(Dataset records)

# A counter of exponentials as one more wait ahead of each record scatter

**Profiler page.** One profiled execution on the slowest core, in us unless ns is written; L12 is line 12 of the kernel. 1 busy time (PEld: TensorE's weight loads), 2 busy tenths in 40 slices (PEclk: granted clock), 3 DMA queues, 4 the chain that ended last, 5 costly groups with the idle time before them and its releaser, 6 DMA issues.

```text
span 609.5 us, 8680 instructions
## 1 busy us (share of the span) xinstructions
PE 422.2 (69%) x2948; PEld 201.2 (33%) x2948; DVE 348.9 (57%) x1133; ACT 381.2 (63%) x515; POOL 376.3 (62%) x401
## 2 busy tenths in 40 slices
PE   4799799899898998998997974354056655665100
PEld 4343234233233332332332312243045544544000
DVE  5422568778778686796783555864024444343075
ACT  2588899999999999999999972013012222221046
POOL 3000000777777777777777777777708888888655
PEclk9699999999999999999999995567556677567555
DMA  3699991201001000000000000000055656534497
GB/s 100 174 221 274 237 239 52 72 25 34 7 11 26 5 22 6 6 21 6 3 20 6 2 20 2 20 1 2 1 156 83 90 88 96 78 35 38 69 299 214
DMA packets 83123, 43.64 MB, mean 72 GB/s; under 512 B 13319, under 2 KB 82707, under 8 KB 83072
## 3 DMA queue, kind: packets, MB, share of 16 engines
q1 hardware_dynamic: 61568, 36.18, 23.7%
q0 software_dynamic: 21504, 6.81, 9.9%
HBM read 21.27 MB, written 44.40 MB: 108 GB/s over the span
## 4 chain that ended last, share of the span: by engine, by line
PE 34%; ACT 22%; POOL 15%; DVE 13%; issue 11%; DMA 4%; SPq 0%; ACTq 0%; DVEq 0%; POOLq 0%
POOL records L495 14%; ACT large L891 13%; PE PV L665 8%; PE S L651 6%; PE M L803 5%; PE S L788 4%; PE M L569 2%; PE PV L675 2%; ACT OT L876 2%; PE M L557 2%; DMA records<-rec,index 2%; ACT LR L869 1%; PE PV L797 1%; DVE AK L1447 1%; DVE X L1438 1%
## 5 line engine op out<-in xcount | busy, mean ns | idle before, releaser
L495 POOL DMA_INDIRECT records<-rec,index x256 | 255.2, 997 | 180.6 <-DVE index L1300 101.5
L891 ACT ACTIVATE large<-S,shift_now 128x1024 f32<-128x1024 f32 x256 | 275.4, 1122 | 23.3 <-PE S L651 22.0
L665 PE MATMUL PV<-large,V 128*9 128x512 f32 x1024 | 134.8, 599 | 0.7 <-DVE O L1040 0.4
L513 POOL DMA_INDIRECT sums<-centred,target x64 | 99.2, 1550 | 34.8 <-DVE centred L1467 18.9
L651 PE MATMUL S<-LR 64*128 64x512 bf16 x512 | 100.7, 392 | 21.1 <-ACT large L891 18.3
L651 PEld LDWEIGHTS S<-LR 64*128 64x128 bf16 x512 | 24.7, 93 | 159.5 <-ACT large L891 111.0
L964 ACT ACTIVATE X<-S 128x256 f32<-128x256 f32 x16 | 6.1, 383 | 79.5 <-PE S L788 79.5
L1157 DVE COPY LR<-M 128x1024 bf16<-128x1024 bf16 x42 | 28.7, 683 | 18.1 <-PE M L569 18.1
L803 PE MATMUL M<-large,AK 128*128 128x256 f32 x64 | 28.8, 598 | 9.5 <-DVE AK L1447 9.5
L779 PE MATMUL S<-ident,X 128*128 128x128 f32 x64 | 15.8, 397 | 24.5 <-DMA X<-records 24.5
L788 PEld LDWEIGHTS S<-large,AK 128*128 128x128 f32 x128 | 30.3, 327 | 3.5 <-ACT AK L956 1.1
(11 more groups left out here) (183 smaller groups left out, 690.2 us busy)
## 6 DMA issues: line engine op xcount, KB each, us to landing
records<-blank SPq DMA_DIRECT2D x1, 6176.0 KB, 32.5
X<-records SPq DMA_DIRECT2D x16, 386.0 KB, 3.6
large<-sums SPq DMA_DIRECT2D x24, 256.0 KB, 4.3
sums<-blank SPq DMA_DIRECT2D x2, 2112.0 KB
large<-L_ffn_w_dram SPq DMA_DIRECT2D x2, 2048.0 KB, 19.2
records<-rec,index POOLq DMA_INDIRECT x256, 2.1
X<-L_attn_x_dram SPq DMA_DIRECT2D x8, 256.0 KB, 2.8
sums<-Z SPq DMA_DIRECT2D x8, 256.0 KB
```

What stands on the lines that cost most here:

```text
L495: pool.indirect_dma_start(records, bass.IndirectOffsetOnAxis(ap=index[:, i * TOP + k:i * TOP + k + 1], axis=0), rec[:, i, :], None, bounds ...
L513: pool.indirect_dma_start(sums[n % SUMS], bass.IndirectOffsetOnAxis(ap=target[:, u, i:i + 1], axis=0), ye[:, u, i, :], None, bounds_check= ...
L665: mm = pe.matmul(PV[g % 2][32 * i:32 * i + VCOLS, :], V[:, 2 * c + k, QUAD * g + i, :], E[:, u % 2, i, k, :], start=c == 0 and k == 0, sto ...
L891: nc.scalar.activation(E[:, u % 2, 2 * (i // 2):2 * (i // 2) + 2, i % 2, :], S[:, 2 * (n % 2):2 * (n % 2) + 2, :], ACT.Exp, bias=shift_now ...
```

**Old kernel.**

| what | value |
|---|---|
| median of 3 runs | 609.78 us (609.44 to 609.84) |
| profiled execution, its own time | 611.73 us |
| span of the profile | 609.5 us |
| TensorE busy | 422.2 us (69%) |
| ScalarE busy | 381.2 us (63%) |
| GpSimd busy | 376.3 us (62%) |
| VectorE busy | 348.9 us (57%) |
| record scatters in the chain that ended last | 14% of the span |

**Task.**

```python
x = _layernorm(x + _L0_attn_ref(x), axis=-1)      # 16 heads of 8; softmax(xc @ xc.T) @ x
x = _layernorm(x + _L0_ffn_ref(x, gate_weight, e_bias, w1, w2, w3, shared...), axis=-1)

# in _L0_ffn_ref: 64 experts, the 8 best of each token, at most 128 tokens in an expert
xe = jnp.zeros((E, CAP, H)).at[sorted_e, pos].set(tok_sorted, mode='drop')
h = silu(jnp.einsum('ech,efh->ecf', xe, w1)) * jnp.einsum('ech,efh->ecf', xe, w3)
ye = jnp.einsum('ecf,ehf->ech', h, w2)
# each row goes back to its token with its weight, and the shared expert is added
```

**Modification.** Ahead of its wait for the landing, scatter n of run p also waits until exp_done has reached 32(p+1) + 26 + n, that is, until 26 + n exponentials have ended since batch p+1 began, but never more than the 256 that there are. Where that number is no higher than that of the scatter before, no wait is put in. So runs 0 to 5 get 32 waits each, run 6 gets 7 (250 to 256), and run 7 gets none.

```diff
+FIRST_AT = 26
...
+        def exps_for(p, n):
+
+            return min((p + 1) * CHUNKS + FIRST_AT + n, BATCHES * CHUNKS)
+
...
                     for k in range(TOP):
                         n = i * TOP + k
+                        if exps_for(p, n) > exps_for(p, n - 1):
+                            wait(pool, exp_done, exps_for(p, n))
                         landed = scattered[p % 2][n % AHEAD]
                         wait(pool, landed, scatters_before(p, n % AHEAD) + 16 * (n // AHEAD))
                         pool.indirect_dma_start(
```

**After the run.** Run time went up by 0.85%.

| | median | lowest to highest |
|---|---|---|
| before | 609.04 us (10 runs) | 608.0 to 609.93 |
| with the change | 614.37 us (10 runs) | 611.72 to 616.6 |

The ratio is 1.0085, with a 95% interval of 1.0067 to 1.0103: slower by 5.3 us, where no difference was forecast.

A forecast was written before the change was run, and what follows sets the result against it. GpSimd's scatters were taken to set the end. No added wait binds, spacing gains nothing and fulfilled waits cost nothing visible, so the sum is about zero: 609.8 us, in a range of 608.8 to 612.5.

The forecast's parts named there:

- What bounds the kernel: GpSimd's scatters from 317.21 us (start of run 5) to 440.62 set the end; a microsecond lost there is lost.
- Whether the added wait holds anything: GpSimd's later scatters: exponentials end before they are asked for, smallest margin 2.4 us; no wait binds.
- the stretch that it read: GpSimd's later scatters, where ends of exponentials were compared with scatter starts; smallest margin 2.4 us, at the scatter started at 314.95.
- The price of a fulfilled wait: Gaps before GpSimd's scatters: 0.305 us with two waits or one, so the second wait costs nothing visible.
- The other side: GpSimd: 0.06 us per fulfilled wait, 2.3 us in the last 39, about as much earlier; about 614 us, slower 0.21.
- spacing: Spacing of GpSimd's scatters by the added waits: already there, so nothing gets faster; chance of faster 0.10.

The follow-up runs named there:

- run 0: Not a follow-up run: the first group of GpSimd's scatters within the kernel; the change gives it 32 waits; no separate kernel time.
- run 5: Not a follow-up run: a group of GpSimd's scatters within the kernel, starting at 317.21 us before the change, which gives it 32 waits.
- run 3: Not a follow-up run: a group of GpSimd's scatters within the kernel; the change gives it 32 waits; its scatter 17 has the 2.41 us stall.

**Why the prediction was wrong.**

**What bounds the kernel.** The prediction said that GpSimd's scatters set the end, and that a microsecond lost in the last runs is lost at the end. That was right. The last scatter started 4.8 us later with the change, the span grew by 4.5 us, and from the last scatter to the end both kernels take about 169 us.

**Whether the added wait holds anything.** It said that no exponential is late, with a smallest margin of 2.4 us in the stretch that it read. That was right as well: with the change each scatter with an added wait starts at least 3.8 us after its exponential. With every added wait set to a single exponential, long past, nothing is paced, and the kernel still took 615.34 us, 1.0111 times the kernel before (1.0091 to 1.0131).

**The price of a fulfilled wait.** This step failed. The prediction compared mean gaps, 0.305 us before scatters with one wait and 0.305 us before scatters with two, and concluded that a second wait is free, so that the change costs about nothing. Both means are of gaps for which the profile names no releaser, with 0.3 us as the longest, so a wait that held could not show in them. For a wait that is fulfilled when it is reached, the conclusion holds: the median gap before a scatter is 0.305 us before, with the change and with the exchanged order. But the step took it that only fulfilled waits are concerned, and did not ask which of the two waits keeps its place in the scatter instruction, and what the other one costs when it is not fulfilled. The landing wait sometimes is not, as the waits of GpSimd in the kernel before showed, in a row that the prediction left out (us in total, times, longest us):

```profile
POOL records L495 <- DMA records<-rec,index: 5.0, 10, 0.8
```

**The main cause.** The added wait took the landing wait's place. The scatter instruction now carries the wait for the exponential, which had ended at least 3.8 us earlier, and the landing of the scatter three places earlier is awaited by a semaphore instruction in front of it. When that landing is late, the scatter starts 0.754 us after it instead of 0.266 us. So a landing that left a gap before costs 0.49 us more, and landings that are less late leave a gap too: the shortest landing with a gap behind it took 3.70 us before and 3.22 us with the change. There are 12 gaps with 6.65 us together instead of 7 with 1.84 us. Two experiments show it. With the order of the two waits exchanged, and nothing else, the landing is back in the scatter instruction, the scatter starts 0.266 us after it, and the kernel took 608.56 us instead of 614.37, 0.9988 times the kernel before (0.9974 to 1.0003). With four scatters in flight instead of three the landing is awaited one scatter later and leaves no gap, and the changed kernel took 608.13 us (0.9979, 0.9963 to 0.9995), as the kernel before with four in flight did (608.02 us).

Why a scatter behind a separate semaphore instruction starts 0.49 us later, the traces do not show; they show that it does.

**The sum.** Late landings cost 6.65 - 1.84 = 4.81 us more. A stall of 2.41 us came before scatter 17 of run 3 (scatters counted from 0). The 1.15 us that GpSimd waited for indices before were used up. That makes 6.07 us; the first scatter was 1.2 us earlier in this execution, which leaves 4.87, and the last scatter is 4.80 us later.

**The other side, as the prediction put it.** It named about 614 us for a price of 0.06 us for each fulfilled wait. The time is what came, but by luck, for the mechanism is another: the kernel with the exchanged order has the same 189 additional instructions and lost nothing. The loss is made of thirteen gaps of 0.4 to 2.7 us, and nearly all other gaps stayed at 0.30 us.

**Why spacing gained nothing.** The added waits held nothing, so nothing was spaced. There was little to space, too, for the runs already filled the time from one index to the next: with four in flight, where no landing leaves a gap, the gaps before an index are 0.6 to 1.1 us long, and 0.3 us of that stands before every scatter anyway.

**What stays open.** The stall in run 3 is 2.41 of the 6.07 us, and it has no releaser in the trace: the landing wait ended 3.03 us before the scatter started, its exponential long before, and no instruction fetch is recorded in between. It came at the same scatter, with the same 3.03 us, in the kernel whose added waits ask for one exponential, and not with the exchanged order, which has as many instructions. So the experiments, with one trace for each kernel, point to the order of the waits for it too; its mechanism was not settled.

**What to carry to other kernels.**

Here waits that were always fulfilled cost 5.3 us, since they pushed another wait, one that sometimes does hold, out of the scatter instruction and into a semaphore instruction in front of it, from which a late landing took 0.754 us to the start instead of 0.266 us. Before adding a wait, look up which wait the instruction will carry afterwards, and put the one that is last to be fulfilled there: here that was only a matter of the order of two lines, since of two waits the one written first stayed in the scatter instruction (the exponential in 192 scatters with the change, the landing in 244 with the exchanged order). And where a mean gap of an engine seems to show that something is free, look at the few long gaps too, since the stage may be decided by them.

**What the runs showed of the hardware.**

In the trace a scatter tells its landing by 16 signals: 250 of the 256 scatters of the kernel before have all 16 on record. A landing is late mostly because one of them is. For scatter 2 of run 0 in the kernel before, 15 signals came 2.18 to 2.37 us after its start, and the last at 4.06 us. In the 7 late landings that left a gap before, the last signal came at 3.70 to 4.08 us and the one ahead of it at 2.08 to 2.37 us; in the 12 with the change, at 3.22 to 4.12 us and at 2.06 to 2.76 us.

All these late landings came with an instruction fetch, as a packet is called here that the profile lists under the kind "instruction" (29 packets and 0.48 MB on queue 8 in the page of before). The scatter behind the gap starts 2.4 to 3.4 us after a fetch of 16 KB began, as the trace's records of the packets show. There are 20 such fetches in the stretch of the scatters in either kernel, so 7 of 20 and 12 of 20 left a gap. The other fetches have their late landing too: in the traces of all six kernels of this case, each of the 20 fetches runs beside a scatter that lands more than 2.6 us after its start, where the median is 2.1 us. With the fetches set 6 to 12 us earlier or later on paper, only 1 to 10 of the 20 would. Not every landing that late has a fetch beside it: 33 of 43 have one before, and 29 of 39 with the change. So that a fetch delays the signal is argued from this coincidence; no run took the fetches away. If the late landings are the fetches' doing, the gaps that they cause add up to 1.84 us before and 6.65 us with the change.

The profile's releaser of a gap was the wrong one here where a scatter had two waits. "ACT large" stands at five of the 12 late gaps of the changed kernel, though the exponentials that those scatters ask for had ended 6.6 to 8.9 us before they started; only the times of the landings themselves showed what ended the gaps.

What is needed> What are the lines above, starting at the one with "of the hardware.**" and ending at the one with "In the trace a"? Give them again exactly, and only them.

Answer section>
**What the runs showed of the hardware.**

In the trace a scatter tells its landing by 16 signals: 250 of the 256 scatters of the kernel before have all 16 on record. A landing is late mostly because one of them is. For scatter 2 of run 0 in the kernel before, 15 signals came 2.18 to 2.37 us after its start, and the last at 4.06 us. In the 7 late landings that left a gap before, the last signal came at 3.70 to 4.08 us and the one ahead of it at 2.08 to 2.37 us; in the 12 with the change, at 3.22 to 4.12 us and at 2.06 to 2.76 us.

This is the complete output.